Mr BRENDAN O'CONNOR (GortonMinister for Privacy and Freedom of Information, Minister for Home Affairs and Minister for Justice) (10:44): I move:

That this bill be now read a second time.

This government has a proud history of reforms that facilitate access to justice. This bill marks the latest tranche of those reforms.

Discovery

The bill will implement legislative reforms regarding discovery during Federal Court litigation that were recommended in the Australian Law Reform Commission’s Managing discovery report, tabled in parliament in May 2011.

The Attorney-General initiated that inquiry in May 2010, following the 2009 report by the Attorney-General’s Department’s Access to Justice Taskforce entitled A strategic framework for access to justice in the federal civil justice system. The task force identified the high and sometimes disproportionate costs of discovery as a specific barrier to justice.

The Australian Law Reform Commission made practical recommendations aimed at the Federal Court taking greater control over the discovery process, many of which have already been implemented by the court in its new rules, or are under active consideration by the court. I acknowledge the effort the Federal Court continues to put into refining its case management processes, including those relating to discovery.

The government also welcomes current consideration by the Federal Court and National Judicial College of Australia of how judicial education and training can better equip judges to manage the discovery process.

The two recommendations to be implemented by this bill will give the Federal Court stronger powers to deal with the costs of discovery, and clarify that oral examinations can be used to assist to identify which kinds of documents should be subject to discovery.
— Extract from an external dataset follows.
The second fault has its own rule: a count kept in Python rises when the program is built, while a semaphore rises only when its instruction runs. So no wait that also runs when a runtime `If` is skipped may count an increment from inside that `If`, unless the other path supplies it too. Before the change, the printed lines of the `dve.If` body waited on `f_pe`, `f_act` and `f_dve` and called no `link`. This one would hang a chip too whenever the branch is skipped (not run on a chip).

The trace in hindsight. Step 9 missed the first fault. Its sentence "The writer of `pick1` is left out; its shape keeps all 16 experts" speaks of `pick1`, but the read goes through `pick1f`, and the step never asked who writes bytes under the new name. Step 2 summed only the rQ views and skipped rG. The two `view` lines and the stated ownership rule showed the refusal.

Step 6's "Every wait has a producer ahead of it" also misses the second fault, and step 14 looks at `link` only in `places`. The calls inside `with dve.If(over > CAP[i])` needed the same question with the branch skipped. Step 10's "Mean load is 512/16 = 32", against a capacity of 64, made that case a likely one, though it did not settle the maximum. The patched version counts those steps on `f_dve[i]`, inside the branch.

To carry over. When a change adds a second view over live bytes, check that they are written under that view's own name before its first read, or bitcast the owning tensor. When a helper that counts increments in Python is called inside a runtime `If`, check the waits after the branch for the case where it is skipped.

This will support judges in their role as robust case managers.

I am confident that this package of reforms will give the Federal Court the tools it needs to control discovery more tightly, assisting in the delivery of a more accessible and effective system of civil justice.

Suppression and non-publication orders

The bill will also implement—with some minor variations—the model legislation developed by the then Standing Committee of Attorneys-General on suppression and non-publication orders in the High Court, Federal Court, Family Court and Federal Magistrates Court.
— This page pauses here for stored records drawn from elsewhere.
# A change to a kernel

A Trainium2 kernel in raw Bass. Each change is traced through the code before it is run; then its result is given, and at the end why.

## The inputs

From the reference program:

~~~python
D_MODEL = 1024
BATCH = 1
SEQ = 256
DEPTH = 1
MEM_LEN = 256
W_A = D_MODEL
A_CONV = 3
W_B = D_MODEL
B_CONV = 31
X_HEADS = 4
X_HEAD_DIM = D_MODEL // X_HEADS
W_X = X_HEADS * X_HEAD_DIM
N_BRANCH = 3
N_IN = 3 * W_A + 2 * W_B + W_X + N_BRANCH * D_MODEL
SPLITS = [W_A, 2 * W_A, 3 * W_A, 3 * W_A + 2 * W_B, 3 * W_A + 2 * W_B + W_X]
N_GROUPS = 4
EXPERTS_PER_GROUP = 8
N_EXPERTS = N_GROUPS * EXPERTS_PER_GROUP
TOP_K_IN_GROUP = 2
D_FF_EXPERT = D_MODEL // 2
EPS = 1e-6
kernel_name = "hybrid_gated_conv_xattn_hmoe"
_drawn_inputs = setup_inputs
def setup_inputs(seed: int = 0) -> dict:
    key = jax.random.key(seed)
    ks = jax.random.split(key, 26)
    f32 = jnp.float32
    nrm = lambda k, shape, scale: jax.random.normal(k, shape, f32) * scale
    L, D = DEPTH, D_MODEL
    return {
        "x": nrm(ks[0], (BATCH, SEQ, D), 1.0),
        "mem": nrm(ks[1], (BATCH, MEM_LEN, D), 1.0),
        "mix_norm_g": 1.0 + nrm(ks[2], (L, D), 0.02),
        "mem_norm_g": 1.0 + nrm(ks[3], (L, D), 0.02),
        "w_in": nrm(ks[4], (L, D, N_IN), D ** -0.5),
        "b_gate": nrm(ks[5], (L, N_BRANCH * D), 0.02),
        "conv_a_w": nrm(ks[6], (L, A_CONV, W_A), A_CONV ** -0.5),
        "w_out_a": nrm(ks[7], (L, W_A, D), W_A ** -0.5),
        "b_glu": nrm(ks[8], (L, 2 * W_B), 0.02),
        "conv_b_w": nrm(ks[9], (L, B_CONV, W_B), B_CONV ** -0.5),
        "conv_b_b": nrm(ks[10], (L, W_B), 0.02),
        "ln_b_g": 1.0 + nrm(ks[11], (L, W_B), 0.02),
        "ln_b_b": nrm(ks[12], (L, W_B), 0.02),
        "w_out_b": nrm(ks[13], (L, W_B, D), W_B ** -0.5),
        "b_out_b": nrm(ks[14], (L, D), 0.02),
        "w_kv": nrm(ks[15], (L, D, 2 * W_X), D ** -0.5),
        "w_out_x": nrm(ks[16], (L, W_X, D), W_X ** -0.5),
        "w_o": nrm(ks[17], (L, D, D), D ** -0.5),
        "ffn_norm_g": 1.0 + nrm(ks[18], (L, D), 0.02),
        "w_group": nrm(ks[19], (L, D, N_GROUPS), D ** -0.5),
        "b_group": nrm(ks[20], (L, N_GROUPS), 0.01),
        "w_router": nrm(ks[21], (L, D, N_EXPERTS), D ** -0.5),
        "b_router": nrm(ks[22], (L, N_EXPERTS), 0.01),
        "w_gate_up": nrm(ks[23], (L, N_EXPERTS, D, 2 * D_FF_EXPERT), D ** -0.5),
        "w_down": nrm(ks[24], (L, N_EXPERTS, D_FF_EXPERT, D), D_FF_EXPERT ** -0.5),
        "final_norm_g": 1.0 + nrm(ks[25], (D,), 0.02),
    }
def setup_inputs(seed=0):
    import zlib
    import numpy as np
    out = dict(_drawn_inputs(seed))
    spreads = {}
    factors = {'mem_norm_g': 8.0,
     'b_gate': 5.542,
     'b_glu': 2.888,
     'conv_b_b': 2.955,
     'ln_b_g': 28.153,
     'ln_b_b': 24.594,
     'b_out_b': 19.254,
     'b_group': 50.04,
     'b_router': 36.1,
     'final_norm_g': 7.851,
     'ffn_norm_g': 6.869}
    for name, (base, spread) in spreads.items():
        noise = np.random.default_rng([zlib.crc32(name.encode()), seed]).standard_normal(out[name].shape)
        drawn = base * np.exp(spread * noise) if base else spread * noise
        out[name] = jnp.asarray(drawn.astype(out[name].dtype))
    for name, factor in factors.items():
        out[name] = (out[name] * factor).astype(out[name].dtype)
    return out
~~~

There has been criticism of the volume and breadth of suppression orders granted by some state courts. As a result of these concerns, after extensive consultation, in 2010, the Standing Committee of Attorneys-General developed model legislation on suppression orders.

This bill will implement that model law in relation to the federal courts—in the interests of national consistency and to provide a more robust and comprehensive legislative framework.

The bill has several advantages over the current arrangements for the making of suppression orders in the federal courts:

It provides a clearer legislative framework for the grounds on which suppression orders can be made, what information they can cover, how long they should last for, how broad they should be and what information such orders should contain, as well as clearer rules about standing.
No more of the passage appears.